When we attack married mothers for not putting out, we’re reaffirming once again what’s important in this society.

A man’s needs, and not a woman’s. A man’s voice, not a woman’s voice.

We turn a blind eye when husbands pressure their wives for sex, because how could a husband demanding sex from his wife possibly be harassment? His sex drive is considered natural. His pleasure a given.

Marriage traditionalists are the most vocal about the importance of sex in a marriage. Their arguments, though rooted in hoary misogyny, sometimes draw on the more modern notion of “love languages.”

The love languages phenomenon started in the 90’s with a Christian-based book about relationships and marriage. One of the “love languages” is touch or physical intimacy. Marriage traditionalists will claim that if a partner loves through “touch,” it must be satisfied to have a successful marriage.

This idea in itself wouldn’t necessarily be a problem. It could mean something as simple as: hey, my partner needs a little hand holding. (Fine. You got it.)

But, the troubling part of this book is when the author suggests that a wife in a toxic (and borderline-abusive) marriage should submit herself to her husband sexually for six months in attempts to repair her relationship.

Encouraging this coercive behavior on the part of a sexually demanding spouse is irresponsible and reprehensible.

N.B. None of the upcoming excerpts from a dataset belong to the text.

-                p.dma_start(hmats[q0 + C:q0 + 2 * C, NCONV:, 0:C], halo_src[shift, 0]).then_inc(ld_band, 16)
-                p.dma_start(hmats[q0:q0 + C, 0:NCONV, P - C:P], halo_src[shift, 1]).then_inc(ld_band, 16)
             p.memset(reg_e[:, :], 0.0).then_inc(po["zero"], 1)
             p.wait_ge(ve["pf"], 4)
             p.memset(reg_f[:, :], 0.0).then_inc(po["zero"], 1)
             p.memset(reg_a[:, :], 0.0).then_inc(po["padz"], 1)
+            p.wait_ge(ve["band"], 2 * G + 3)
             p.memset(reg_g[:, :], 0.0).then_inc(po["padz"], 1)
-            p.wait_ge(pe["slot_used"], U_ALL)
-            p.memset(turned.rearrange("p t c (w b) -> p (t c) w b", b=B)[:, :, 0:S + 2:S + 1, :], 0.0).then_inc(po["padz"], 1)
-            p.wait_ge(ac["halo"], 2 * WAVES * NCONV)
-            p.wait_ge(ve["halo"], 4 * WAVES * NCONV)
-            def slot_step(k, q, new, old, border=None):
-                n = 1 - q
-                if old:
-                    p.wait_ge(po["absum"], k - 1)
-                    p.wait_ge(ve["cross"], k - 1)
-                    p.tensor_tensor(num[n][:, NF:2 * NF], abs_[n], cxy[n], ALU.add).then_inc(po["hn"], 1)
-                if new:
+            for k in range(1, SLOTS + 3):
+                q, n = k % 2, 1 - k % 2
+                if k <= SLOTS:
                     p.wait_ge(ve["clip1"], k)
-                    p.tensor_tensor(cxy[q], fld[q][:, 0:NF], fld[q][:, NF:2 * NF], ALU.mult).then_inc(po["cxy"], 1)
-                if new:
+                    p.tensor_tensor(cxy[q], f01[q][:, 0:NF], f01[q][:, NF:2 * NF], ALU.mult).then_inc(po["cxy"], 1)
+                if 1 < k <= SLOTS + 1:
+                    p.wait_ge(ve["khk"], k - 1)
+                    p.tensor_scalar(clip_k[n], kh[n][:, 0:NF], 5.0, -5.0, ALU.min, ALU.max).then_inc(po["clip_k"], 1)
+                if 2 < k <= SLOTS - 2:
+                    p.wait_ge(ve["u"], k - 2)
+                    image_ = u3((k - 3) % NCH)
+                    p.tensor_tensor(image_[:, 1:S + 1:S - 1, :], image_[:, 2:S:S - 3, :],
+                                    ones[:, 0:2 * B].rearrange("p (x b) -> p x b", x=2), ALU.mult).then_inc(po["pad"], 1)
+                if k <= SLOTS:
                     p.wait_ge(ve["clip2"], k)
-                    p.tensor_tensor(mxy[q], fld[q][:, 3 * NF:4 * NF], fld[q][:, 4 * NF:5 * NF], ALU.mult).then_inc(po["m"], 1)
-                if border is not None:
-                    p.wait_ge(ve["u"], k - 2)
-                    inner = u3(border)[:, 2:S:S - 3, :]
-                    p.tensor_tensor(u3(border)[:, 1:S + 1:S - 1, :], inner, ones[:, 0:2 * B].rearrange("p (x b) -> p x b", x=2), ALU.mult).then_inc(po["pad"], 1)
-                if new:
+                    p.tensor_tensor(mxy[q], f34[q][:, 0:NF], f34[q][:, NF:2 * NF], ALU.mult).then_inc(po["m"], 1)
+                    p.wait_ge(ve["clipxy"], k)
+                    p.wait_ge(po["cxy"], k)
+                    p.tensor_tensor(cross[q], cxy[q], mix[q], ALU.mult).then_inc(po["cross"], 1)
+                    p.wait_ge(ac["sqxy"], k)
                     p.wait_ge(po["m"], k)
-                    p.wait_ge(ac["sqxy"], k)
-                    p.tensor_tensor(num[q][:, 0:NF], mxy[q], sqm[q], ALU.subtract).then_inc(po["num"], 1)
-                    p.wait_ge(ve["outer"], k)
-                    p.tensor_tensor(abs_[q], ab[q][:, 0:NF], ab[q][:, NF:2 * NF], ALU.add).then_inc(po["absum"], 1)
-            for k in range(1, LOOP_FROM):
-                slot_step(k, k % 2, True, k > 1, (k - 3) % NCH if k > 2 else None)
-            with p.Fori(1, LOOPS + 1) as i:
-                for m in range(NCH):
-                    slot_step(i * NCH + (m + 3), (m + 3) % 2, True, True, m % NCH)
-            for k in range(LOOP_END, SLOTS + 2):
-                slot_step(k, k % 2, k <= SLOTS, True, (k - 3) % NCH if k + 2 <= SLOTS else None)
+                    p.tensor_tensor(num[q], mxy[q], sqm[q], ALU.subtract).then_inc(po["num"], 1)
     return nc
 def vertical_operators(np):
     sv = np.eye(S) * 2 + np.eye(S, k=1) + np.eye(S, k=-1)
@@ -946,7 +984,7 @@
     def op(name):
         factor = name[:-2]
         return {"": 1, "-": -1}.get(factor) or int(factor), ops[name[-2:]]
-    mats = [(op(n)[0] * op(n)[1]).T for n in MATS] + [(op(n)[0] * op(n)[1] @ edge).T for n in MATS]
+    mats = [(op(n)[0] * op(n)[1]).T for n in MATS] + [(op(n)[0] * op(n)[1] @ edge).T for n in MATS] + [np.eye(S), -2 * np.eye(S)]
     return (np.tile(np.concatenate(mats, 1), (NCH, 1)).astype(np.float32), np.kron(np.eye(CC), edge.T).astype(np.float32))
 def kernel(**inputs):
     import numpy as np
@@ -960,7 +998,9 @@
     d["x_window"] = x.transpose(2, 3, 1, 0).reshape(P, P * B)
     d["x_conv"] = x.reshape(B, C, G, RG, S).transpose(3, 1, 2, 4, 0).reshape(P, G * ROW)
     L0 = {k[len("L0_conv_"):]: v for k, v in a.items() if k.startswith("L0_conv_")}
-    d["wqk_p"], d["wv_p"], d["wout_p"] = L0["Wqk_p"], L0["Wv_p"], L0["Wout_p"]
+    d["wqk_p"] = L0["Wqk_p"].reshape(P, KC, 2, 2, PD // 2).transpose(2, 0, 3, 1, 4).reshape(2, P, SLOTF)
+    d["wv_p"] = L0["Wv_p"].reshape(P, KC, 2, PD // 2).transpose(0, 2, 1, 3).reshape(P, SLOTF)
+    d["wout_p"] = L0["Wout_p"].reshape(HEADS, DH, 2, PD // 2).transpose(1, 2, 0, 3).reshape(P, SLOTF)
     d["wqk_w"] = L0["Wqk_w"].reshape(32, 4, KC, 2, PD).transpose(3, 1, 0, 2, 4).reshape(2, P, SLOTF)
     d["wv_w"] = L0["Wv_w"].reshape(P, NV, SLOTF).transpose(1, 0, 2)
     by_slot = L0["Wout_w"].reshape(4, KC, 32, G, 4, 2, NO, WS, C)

By not speaking out about spousal sex intimidation and abuse, by not holding husbands accountable, by not calling their pressure what it is — coercion and assault. It’s morally wrong, and it’s a crime.

We turn a blind eye when husbands pressure their wives for sex, because how could a husband demanding sex from his wife possibly be harassment? His sex drive is considered natural. His pleasure a given.

It’s not harassment when it’s your husband, right? Isn’t a sexually demanding husband normal? Aren’t they just horny husbands? Don’t they all do it?

This type of erroneous thinking lends itself to less obvious assaults, manipulation, and even, in some cases, violence.

But because it can be done in a marriage, it’s even deemed normal and acceptable.

Mismatched libidos among couples can be frustrating. I get it. But, it’s also very normal and prevalent. So many factors can contribute to sex drive — external stressors in one’s environment, diet, sleep, medical issues, etc.

Postpartum women are given the green light to bone at six weeks after birthing a baby. Never mind the fact that pregnancy literally tears a woman’s body from limb to limb, molecule by molecule for nine solid months. Bah! You’re fine, get back on the horse!

Never mind that a new mother may have had full abdominal surgery, in the form of a C-section. That doesn’t take immense healing or anything. Never mind episiotomies.Seriously? Are you looking for a pity party, postpartum women? We all know it’s super easy to heal when your vagina is ripped from front to back. If you don’t want sex after vaginal stitches, what’s wrong with you, women? 

Forget those postpartum haywire female hormones and sleep deprivation after giving birth. Those are just theories; that shit ain’t real!